The Archaearium’s displays largely represent the culmination of a 14-year effort by the project that has accomplished something many historical archaeologists and historians viewed as unlikely. The team’s excavations have uncovered substantial remains of Fort James (fig. 2), established in 1607, which many researchers assumed had eroded into the James River, a major tributary of Chesapeake Bay in southeastern Virginia. Archaeologists have found nearly two-thirds of the fort, an incredible volume of artifacts—more than one million at present and counting—and an amazing degree of preservation for buildings, the fort’s palisade lines and bulwarks, wells, and other features. The range and depth of surviving evidence is truly significant for historical archaeology in America, particularly for contact-period and early colonial studies.1
For those unfamiliar with Fort James and Jamestown, these locations mark a common history of early European conquest and colonialism and do fill the modern American need for a starting point in its national narrative. As part of Great Britain’s efforts to lay claim to and colonize what became the New World, King James I granted a royal charter to the Virginia Company, a joint stock organization of London entrepreneurs, to establish a settlement in the Chesapeake region. Making landfall in May 1607, the 108 English colonists erected a defensive perimeter (and a triangular fort soon thereafter; see fig. 2) to ward off hostile Native Americans and ultimately to be prepared for Spanish or other European attacks. Fort James bore witness to partially successful trade and political alliance with the Powhatan, but eventually, deteriorating relations with this tribe (including wide-scale attacks in 1622), high death rates, starvation, political infighting, and the lack of economic and civic improvements led to the revocation of the Virginia Company’s charter, with the colony coming under royal control in 1624.2 Despite this checkered history, Jamestown did survive its frontier hardships to evolve into a major regional port and the colony’s capital—until 1699, when it was moved to Williamsburg, Virginia.

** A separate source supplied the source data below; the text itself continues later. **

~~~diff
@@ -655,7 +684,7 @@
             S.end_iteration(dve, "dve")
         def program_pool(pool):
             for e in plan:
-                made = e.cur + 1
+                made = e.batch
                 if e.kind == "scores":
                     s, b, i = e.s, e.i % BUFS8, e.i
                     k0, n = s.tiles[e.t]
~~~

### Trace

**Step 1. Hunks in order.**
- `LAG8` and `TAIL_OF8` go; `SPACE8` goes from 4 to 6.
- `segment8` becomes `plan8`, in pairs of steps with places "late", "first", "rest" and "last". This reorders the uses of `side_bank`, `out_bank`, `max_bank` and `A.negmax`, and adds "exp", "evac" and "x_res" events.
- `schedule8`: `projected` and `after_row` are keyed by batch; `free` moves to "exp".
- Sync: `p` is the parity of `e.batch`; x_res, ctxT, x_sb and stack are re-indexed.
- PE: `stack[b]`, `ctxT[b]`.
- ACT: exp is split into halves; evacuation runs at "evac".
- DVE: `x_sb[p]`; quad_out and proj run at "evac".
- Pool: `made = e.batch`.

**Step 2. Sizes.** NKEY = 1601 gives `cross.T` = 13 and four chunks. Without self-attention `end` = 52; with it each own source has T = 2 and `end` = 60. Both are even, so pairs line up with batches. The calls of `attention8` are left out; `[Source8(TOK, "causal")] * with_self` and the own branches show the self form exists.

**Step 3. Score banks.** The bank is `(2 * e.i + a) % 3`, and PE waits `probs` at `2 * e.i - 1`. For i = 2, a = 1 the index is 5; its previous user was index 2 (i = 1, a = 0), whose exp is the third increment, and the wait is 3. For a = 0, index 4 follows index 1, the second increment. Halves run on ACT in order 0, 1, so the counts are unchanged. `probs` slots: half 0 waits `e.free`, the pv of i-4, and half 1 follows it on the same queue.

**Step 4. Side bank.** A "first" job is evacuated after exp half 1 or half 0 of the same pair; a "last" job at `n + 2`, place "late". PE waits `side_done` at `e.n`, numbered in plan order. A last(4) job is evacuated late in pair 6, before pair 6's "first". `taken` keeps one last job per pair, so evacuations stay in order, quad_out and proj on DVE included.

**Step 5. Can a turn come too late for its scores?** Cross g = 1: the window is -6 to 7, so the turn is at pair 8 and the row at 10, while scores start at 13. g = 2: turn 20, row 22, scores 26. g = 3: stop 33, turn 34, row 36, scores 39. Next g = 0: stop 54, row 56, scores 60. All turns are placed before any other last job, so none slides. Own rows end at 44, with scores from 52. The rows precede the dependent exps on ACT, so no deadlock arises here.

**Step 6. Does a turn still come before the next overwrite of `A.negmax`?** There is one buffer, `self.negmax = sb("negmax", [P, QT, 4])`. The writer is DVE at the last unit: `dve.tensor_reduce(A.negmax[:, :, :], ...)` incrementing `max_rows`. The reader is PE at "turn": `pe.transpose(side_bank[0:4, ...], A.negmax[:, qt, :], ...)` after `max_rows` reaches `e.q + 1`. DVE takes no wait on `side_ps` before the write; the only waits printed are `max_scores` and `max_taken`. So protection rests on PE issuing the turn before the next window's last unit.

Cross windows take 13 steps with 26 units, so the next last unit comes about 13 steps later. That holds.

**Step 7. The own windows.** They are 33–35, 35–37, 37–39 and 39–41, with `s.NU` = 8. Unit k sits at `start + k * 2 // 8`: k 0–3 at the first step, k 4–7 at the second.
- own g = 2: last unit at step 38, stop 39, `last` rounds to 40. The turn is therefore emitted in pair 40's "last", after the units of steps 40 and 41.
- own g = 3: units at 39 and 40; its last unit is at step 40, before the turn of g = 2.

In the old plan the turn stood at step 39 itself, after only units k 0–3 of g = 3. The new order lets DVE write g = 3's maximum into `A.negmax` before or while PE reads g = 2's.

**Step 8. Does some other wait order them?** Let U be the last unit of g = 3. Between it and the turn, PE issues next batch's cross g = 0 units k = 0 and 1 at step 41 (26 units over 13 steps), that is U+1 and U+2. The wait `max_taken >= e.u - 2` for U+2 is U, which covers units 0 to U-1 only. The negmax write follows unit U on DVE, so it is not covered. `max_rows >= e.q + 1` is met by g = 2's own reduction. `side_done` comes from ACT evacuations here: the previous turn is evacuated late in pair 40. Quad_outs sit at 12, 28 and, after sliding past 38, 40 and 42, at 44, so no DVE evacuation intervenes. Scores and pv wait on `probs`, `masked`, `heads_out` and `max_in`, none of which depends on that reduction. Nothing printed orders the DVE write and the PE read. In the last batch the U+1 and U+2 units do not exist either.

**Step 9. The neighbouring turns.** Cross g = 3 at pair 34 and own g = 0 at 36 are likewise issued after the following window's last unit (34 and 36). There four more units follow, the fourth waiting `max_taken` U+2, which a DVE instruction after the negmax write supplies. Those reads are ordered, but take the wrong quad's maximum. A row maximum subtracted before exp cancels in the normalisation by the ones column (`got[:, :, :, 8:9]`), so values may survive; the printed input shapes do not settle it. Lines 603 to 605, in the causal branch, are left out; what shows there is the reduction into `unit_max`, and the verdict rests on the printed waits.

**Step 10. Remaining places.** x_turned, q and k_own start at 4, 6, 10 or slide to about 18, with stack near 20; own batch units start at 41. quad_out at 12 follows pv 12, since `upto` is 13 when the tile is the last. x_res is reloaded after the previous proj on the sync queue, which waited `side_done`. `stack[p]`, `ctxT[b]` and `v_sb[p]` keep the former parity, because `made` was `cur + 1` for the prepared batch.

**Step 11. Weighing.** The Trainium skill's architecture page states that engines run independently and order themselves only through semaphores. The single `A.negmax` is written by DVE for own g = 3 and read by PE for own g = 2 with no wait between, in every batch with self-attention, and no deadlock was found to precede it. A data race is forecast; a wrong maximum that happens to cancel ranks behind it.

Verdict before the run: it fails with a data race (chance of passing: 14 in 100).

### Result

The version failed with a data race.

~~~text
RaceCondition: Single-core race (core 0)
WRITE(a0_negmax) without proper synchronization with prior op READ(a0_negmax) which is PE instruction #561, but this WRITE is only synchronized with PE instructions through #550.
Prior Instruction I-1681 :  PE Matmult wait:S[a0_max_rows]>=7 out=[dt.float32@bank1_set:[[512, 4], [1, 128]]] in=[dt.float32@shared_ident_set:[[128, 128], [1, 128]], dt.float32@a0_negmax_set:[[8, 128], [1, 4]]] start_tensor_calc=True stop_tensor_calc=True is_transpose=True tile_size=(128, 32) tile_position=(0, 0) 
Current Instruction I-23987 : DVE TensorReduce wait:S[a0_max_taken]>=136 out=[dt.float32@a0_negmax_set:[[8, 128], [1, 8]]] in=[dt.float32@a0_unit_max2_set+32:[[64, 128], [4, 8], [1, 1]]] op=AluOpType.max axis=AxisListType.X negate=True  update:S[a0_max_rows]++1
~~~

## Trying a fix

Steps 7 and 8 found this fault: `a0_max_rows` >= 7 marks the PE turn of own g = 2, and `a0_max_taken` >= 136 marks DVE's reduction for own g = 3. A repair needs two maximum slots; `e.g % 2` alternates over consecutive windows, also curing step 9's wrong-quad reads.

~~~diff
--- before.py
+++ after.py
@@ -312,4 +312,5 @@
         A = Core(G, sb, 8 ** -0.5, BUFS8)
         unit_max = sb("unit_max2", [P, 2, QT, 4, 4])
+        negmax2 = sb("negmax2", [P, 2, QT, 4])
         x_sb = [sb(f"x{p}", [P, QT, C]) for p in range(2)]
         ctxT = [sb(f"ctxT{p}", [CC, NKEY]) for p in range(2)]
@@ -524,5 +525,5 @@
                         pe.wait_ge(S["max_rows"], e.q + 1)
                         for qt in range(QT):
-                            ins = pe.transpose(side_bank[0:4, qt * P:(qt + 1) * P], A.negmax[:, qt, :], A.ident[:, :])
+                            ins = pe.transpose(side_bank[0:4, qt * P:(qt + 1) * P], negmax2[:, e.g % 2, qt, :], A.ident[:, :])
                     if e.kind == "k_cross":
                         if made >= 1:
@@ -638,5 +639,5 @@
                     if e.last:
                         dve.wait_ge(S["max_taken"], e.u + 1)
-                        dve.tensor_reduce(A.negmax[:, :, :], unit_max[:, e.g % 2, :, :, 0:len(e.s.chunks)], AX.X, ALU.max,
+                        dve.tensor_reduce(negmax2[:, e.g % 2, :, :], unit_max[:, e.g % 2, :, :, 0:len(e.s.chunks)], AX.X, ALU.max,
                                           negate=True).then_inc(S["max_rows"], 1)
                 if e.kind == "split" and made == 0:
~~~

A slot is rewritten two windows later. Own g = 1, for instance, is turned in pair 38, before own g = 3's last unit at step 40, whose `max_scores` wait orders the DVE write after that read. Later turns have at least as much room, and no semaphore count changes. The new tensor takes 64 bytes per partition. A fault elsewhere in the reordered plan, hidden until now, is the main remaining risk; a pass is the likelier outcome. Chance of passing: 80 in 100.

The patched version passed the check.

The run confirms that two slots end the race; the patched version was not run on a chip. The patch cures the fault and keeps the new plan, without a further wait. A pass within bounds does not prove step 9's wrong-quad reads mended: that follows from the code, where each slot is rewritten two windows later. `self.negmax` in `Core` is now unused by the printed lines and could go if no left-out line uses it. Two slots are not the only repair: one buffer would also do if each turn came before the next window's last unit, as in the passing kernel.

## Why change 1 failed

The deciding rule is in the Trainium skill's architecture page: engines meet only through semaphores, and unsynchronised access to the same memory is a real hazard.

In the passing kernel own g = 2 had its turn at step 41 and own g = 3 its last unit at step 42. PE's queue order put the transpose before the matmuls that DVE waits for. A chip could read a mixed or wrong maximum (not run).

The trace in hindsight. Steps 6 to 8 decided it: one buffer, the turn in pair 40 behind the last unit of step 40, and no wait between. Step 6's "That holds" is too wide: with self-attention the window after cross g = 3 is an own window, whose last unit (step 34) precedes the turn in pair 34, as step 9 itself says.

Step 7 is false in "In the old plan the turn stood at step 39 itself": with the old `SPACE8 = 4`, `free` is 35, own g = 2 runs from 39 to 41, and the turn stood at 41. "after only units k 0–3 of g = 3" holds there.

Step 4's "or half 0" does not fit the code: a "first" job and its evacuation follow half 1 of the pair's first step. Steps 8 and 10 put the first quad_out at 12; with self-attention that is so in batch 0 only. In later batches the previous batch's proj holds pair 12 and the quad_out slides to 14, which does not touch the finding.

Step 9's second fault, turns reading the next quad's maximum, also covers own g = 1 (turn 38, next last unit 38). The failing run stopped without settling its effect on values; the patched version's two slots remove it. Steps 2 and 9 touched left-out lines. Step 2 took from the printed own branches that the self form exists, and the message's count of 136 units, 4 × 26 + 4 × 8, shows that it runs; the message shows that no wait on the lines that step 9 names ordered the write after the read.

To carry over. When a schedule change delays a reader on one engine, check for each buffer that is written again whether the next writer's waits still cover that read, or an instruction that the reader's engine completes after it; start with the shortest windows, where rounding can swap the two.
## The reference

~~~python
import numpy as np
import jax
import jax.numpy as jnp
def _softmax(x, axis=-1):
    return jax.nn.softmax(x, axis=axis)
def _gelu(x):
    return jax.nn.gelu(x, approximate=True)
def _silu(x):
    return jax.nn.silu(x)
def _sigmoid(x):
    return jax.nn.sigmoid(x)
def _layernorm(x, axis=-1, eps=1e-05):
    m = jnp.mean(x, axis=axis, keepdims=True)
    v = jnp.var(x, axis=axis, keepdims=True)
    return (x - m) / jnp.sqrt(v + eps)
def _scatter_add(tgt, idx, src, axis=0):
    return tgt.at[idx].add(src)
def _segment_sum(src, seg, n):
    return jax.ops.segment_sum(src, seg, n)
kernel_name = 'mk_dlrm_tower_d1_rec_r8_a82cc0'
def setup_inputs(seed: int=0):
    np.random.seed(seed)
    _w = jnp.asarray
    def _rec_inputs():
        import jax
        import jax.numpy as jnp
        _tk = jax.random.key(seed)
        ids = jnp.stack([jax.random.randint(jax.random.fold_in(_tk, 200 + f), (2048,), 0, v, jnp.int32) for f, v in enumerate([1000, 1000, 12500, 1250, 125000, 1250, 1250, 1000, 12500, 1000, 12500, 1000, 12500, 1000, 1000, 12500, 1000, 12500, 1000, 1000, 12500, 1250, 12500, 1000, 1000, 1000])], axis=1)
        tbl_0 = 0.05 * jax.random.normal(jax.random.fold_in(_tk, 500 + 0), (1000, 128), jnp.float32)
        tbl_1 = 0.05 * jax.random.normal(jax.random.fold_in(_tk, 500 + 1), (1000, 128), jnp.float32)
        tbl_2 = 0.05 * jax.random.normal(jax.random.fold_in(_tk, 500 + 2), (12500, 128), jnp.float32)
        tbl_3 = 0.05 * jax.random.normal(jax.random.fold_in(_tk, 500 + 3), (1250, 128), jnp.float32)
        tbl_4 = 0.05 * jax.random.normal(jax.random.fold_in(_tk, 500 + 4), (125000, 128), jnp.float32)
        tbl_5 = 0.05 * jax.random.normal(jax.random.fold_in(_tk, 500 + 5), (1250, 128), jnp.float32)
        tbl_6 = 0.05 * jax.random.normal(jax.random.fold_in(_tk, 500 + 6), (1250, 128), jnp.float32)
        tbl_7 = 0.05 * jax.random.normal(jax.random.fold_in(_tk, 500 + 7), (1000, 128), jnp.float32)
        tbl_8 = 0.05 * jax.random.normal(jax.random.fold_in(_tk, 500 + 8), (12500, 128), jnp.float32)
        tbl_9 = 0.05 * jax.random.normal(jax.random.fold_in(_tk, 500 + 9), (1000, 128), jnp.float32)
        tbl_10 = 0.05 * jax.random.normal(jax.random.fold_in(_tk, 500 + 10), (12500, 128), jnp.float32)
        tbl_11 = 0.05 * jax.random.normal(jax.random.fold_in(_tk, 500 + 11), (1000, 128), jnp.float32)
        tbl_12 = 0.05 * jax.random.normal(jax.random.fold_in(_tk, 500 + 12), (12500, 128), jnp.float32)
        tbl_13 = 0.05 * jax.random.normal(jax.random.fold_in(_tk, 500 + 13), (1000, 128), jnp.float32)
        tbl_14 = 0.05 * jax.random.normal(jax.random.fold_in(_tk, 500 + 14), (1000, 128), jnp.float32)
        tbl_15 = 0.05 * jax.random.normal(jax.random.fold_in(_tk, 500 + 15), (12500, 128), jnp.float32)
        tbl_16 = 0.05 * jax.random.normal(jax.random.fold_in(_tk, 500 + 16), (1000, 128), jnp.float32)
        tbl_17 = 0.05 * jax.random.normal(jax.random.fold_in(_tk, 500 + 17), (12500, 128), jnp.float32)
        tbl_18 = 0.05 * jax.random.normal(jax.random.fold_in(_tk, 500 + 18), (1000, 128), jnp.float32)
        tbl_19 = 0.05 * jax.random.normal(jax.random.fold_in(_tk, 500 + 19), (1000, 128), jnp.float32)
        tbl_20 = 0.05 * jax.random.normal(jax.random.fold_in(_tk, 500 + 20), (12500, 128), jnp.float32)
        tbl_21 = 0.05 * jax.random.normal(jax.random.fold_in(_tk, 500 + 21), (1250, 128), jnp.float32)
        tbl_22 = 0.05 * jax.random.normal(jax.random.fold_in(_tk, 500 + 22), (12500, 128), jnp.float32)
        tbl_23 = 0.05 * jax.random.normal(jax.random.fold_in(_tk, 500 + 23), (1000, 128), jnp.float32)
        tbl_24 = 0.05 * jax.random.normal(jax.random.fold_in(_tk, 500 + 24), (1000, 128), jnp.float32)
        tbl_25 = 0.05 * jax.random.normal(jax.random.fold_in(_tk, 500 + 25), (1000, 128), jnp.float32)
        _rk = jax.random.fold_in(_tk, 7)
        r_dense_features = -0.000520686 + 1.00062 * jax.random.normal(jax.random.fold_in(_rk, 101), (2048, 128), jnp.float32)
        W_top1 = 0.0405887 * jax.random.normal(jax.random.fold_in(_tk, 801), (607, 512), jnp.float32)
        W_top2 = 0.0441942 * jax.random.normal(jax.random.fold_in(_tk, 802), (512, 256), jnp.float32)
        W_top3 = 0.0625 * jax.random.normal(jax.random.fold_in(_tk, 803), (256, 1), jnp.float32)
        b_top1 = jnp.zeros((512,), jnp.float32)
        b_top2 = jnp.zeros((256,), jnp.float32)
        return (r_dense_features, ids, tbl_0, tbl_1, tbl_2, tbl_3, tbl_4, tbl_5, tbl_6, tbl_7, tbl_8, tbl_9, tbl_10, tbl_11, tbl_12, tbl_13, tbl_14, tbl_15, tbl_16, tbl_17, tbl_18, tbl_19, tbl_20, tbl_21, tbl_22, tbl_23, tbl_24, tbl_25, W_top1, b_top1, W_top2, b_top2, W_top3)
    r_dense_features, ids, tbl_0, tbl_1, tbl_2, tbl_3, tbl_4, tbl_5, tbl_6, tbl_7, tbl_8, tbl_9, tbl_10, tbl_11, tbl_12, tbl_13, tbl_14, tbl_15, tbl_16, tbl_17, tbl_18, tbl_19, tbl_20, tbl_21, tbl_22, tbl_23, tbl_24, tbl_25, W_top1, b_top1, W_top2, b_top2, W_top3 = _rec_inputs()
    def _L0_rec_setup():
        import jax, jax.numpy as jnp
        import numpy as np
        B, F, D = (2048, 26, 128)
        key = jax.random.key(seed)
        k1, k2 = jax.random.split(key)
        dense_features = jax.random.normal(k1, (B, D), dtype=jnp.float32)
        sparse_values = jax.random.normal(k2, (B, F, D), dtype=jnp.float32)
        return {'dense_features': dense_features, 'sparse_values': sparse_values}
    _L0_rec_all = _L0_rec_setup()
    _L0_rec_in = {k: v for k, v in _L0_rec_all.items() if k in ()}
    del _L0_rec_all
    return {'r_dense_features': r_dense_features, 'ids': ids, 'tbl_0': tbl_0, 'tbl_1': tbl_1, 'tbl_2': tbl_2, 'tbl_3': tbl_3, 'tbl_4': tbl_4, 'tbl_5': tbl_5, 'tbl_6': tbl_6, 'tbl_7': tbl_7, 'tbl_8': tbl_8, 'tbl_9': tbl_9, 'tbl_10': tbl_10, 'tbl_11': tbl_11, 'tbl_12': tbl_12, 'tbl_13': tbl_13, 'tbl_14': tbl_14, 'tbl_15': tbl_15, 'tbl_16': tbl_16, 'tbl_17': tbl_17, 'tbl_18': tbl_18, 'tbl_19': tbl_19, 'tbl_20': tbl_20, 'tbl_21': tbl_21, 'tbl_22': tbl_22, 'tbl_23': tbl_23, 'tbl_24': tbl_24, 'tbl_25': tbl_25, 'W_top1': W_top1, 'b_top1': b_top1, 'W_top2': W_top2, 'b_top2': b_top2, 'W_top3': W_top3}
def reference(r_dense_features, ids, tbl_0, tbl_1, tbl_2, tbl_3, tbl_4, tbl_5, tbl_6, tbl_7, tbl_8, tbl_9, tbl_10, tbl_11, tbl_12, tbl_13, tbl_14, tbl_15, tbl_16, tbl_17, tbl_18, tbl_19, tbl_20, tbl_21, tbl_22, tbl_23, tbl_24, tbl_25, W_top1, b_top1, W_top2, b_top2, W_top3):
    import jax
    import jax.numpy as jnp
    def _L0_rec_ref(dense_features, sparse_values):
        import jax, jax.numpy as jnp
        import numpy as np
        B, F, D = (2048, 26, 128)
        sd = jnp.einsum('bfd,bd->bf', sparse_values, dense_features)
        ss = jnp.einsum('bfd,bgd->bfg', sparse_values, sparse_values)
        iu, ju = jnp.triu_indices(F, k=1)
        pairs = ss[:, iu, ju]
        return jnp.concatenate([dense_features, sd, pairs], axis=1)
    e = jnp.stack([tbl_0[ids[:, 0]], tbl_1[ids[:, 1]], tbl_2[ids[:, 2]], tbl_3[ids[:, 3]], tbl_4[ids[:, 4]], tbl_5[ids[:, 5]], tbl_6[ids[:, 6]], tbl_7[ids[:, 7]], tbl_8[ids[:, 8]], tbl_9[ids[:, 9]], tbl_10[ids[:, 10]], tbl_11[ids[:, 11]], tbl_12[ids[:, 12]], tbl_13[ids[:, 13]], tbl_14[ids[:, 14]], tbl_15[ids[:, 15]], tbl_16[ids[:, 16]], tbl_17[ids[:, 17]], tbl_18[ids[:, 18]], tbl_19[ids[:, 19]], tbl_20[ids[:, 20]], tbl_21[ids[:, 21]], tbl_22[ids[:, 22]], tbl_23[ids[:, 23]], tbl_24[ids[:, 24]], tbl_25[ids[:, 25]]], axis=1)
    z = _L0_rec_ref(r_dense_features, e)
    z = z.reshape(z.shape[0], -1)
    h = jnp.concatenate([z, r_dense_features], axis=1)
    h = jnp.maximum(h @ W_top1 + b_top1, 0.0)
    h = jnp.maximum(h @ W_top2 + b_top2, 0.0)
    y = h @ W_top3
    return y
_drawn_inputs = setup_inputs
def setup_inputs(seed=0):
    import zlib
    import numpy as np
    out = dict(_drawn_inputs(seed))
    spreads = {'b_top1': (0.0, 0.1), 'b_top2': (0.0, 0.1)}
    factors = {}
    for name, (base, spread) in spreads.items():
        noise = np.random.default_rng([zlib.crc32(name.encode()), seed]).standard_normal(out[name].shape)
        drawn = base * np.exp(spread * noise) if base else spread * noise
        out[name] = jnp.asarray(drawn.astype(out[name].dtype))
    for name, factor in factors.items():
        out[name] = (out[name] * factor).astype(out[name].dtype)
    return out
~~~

Since the 19th century, Jamestown has been interpreted as a significant place and period in American history. At the same time, popular perceptions of Jamestown have varied, often in tune with scholarly debates over its meaning and appropriate commemoration, right up to the present. In brief, Jamestown became part and parcel of American patriotism and hagiographic history, with the stories of the best-known settler, Captain John Smith, often at the fore. Taking charge after a period of turmoil and little progress, Smith led the way in the colony’s relations with local Native Americans, especially with paramount Chief Powhatan (or Wahunseanacawh) and his now-fabled daughter, Pocahontas. Hollywood’s cinematic attempts to construe a romantic relationship between Smith and Pocahontas notwithstanding, the ultimate failure of diplomacy set the stage for either the physical displacement of Native Americans or their segregation to reservations, a practice repeated across America in the 18th and 19th centuries. Although not the intended centerpiece of its commercial enterprise, the eventual success of tobacco production at Jamestown and in the surrounding area put the Virginia Colony and the Chesapeake region on the international map. The import of captive Africans to Jamestown in 1619 marked the initial inroads of slavery, a labor system that replaced indentured servitude in the late 17th and early 18th centuries. The vicissitudes and contradictions inherent to this history of subjugating native peoples, promulgating mercantile capitalism and European geopolitics, and setting the groundwork for institutional slavery and racism while establishing the conditions for American-style government and democracy have kept Jamestown in the center stage for conflicting interpretations.3
The Archaearium museum at Jamestown has a complex geographic setting of which visitors should be aware. The museum rests on the smaller portion of Jamestown Island owned by APVA Preservation Virginia. The island’s larger segment belongs to the National Park Service, which interprets the broader history of English settlement at Jamestown throughout the 17th century, including when the small city functioned as colonial Virginia’s capital. In contrast, APVA Preservation Virginia focuses its attention on the period’s early decades and especially on Fort James. The National Park Service and the APVA cooperate in telling the Jamestown story, and one must enter the Park Service’s new visitor center to gain access to the APVA property. Both organizations embarked upon major investments and new facilities for Jamestown’s 400th anniversary in 2007.4
As visitors approach the Archaearium, they walk through a parklike landscape that contains the archaeological site of Fort James, recently established reconstructions of the fort’s palisade and a mud-and-stud (earthfast) building, along with other memorial markers, Civil War earthworks, and information plaques. Visitors also pass by ongoing archaeological excavations of the fort. While not reviewed here, this setting bears a critical link to the Archaearium, since the fort’s excavations form the primary source for much of the material on display in the museum. Visitors can read information panels about the archaeological research and talk with staff interpreters and archaeologists, which is important in fully understanding the site. One must integrate partial reconstructions of the fort with areas of ongoing excavation, usually holding a complex range of evidence and time periods, along with former excavation locations that are either covered up or minimally interpreted. Nonetheless, this visual and verbal introduction to the Archaearium is most appropriate; archaeology and artifacts are both the means and the highlights of the displays yet are balanced with a great deal of historical information that provides the period context.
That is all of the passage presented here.